Institute of Medical Microbiology and Hospital Hygiene, Faculty of Medicine, Heinrich Heine University Düsseldorf, Düsseldorf, Germany.
Institute of Medical Microbiology and Hospital Hygiene, Faculty of Medicine, Otto-von-Guericke University, Leipziger Str. 44, 39120, Magdeburg, Germany.
Trials. 2020 Feb 12;21(1):175. doi: 10.1186/s13063-020-4102-0.
SABATO (Staphylococcus aureus bacteremia antibiotic treatment options) is a randomized, parallel-group, clinical non-inferiority trial designed to examine the efficacy and safety of early oral switch therapy in low-risk Staphylococcus aureus infection. The original trial protocol was published in Trials (accessible at https://doi.org/10.1186/s13063-015-0973-x ). Here we describe final amendments to the study protocol and discuss the underlying rationale.

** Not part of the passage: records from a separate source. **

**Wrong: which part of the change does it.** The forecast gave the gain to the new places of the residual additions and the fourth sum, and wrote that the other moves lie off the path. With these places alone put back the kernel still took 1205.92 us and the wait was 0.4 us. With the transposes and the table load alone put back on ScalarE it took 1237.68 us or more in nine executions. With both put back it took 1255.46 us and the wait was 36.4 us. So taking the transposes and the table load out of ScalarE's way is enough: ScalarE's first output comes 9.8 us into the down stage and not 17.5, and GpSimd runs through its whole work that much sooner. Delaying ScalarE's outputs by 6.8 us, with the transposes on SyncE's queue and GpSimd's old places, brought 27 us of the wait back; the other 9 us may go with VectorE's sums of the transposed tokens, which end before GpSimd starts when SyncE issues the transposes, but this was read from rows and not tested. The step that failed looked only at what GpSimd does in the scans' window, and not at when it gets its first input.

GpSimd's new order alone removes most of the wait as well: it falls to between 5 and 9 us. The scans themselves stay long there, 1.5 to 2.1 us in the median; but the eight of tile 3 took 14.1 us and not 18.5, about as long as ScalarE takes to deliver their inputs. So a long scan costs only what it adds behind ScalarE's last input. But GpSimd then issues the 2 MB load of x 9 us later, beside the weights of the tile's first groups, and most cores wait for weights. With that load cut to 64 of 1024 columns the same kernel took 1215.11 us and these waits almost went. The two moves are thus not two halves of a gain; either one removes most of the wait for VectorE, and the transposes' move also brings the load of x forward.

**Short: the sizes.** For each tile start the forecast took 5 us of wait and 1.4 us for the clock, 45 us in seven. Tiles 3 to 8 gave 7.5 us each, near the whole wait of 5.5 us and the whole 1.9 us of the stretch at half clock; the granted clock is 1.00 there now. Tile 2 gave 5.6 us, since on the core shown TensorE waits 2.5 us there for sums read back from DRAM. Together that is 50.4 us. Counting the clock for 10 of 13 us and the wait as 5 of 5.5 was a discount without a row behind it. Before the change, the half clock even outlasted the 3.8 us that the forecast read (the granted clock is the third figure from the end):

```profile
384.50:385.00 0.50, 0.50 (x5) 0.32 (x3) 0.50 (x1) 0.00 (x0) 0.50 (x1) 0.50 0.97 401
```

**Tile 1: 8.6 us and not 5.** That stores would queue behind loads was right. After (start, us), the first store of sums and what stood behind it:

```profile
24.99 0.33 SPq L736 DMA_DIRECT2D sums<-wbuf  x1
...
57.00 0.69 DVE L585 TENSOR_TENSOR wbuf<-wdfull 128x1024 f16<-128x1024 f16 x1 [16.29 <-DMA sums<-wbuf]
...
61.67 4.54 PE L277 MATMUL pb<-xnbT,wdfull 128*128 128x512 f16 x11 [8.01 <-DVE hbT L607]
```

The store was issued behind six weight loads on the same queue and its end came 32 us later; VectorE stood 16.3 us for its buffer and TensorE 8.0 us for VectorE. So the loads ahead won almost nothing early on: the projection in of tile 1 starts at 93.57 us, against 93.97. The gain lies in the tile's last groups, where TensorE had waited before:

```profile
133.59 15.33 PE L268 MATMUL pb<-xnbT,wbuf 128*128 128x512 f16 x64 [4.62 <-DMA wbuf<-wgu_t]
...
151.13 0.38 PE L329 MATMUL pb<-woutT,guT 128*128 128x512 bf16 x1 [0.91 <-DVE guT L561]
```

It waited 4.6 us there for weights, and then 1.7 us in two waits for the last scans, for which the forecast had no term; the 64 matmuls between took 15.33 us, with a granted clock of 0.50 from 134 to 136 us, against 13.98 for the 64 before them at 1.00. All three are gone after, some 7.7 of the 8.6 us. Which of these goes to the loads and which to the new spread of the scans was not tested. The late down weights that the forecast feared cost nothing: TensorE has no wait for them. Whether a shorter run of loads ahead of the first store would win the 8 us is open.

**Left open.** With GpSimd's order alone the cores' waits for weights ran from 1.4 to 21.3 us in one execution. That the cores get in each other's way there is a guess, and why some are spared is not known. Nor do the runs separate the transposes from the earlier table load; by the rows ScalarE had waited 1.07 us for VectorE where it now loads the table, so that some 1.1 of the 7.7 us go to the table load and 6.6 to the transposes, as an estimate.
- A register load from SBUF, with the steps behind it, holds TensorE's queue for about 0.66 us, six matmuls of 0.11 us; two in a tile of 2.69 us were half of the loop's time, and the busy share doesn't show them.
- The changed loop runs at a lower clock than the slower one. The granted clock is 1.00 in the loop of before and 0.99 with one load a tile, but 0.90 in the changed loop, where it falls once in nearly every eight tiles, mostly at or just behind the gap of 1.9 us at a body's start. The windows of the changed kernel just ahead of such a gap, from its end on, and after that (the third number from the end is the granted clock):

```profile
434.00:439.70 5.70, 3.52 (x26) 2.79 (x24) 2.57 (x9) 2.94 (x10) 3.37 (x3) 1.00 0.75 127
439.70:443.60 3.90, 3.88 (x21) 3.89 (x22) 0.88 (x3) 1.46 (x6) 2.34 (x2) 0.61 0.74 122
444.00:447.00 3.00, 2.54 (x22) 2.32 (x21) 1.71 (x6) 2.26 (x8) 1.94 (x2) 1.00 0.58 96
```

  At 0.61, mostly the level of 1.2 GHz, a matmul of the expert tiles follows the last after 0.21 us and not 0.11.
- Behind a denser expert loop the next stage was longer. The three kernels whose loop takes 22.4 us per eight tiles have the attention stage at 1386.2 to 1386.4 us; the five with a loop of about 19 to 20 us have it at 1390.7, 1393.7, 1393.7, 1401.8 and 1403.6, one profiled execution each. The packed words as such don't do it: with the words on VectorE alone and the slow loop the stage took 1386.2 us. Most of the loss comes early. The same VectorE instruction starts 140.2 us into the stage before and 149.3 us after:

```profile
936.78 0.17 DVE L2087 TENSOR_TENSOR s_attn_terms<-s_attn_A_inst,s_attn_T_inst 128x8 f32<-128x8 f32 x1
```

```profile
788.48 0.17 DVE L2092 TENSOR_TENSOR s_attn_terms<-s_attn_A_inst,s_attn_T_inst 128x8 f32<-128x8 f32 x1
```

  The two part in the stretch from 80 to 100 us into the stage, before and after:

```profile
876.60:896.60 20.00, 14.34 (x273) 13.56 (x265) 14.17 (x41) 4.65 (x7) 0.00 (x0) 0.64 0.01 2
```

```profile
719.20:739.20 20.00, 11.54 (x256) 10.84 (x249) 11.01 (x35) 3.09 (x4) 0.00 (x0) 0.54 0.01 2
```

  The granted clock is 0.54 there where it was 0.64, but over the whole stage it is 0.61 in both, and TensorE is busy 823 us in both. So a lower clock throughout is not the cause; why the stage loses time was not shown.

METHODS/DESIGN: Three major changes were introduced into the study protocol: (1) the inclusion and exclusion criteria were refined so that patients with certain comorbidities (end-stage renal disease, severe liver disease) and uninfected foreign bodies (orthopedic prosthesis, pacemaker, implanted cardiac cardioverter-defibrillator) became eligible for enrollment under certain conditions; (2) the target sample size was decreased by choosing a conventional non-inferiority margin of 10% and converting the interim analysis (215 patients) into the final analysis; and (3) an additional follow-up visit after 30 days was introduced to allow for a closer follow-up of patients.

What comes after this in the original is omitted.